:: EXCERPTED DATA ::
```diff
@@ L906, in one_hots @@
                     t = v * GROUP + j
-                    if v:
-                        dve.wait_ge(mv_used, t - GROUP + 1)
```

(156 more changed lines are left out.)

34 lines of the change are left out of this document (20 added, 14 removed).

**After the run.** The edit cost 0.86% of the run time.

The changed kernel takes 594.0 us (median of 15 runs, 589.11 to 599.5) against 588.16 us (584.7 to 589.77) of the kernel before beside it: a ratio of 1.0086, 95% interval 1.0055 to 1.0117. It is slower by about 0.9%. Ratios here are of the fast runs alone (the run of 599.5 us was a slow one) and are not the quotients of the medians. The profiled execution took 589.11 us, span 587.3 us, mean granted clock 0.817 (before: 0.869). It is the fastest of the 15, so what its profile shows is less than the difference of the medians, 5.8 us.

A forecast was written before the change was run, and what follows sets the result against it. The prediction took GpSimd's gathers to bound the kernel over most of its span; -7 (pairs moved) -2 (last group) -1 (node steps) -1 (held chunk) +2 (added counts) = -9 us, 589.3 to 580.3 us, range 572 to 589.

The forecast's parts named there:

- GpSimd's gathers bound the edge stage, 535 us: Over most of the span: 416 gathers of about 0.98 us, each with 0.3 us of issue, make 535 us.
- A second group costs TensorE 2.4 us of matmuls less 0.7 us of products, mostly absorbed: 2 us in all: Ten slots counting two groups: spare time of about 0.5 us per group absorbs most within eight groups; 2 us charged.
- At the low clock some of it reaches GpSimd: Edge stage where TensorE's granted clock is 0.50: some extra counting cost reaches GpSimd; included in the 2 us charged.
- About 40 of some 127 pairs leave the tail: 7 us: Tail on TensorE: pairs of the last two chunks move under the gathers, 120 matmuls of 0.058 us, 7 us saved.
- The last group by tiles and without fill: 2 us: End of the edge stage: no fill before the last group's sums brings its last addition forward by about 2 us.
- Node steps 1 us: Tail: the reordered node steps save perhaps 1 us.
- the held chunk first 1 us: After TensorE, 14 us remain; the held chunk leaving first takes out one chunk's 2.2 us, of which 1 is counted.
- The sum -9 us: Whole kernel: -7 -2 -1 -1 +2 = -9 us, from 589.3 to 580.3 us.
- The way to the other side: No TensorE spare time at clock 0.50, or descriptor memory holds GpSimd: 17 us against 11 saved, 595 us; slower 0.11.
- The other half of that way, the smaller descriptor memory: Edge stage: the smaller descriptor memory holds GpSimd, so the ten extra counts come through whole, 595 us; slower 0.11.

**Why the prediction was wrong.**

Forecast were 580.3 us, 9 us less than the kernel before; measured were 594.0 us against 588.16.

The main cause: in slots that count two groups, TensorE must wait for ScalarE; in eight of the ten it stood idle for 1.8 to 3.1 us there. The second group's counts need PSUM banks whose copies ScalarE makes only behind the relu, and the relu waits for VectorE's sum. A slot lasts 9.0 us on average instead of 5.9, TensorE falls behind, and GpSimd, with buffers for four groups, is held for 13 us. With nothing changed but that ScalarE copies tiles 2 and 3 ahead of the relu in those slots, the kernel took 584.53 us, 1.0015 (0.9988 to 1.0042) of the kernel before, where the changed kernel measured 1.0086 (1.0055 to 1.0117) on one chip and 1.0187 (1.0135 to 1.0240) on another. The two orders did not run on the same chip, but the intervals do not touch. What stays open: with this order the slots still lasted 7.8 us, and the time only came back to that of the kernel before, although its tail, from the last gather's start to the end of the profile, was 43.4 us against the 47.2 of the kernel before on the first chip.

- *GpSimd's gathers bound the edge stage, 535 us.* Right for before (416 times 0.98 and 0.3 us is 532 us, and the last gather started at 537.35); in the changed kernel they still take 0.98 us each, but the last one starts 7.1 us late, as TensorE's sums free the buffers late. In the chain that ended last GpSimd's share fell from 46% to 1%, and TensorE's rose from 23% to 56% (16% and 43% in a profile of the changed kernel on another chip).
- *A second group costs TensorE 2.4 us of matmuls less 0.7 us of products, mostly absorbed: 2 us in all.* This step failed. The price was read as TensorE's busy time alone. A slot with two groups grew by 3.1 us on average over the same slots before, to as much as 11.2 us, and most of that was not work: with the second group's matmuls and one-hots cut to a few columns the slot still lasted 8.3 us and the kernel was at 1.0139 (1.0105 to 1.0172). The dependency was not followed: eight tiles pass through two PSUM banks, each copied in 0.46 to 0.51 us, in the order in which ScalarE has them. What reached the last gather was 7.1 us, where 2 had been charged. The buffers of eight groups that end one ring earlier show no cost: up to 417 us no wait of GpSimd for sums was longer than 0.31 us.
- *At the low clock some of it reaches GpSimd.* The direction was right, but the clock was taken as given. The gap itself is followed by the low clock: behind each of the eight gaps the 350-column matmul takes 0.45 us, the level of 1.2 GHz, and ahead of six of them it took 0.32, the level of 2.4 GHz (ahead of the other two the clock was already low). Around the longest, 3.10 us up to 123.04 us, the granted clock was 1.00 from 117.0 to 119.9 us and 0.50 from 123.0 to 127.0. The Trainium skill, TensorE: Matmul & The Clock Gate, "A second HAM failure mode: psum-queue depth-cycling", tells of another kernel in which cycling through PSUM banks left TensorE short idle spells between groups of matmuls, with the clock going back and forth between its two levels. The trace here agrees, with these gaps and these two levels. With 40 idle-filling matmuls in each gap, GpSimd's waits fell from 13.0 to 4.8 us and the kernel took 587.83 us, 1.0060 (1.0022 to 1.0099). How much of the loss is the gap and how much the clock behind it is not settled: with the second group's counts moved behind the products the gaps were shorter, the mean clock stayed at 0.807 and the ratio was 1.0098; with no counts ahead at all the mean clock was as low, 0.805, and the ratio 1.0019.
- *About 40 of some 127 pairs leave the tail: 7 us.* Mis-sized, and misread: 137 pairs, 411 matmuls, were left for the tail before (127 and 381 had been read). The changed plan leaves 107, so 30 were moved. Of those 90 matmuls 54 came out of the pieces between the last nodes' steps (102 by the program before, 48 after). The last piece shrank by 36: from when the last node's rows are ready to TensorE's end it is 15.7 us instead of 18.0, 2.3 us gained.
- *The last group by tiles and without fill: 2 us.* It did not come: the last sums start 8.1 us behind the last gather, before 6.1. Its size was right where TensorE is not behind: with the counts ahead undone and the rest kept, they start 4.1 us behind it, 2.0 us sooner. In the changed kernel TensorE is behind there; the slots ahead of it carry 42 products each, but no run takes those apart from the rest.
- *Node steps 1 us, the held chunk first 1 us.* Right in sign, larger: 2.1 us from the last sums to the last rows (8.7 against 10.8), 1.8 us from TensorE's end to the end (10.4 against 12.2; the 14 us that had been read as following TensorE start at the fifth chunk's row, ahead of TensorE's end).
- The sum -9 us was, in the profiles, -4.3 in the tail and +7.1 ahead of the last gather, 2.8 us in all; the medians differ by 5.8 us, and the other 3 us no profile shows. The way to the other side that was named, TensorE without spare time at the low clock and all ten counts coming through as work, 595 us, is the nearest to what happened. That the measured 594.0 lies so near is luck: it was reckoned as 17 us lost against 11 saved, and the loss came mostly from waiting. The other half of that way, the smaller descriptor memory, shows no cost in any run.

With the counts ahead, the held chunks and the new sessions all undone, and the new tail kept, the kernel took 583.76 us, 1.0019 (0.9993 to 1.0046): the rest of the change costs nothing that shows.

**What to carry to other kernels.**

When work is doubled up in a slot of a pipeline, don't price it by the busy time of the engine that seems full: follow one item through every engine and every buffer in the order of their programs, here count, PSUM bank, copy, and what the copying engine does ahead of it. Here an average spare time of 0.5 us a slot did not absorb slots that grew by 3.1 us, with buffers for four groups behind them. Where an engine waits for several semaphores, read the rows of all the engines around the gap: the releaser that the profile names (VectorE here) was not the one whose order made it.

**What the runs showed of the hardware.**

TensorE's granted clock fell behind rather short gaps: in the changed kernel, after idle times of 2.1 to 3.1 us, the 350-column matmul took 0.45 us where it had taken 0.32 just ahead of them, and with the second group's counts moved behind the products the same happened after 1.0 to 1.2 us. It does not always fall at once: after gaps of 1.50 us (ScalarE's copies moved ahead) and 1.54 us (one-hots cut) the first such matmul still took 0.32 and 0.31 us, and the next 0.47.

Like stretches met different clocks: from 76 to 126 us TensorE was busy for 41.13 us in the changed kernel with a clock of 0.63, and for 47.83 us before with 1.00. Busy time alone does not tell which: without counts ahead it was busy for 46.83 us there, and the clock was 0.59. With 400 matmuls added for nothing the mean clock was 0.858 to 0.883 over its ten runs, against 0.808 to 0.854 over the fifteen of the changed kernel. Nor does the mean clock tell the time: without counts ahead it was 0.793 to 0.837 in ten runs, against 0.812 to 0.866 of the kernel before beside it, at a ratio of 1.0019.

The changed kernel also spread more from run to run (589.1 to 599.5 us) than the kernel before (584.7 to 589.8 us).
:::
• _AIM OF THE TASK_: Return all lines from the data above with "slower" in them.

• _RESULT OF THIS EXERCISE_:
The changed kernel takes 594.0 us (median of 15 runs, 589.11 to 599.5) against 588.16 us (584.7 to 589.77) of the kernel before beside it: a ratio of 1.0086, 95% interval 1.0055 to 1.0117. It is slower by about 0.9%. Ratios here are of the fast runs alone (the run of 599.5 us was a slow one) and are not the quotients of the medians. The profiled execution took 589.11 us, span 587.3 us, mean granted clock 0.817 (before: 0.869). It is the fastest of the 15, so what its profile shows is less than the difference of the medians, 5.8 us.
- The way to the other side: No TensorE spare time at clock 0.50, or descriptor memory holds GpSimd: 17 us against 11 saved, 595 us; slower 0.11.
- The other half of that way, the smaller descriptor memory: Edge stage: the smaller descriptor memory holds GpSimd, so the ten extra counts come through whole, 595 us; slower 0.11.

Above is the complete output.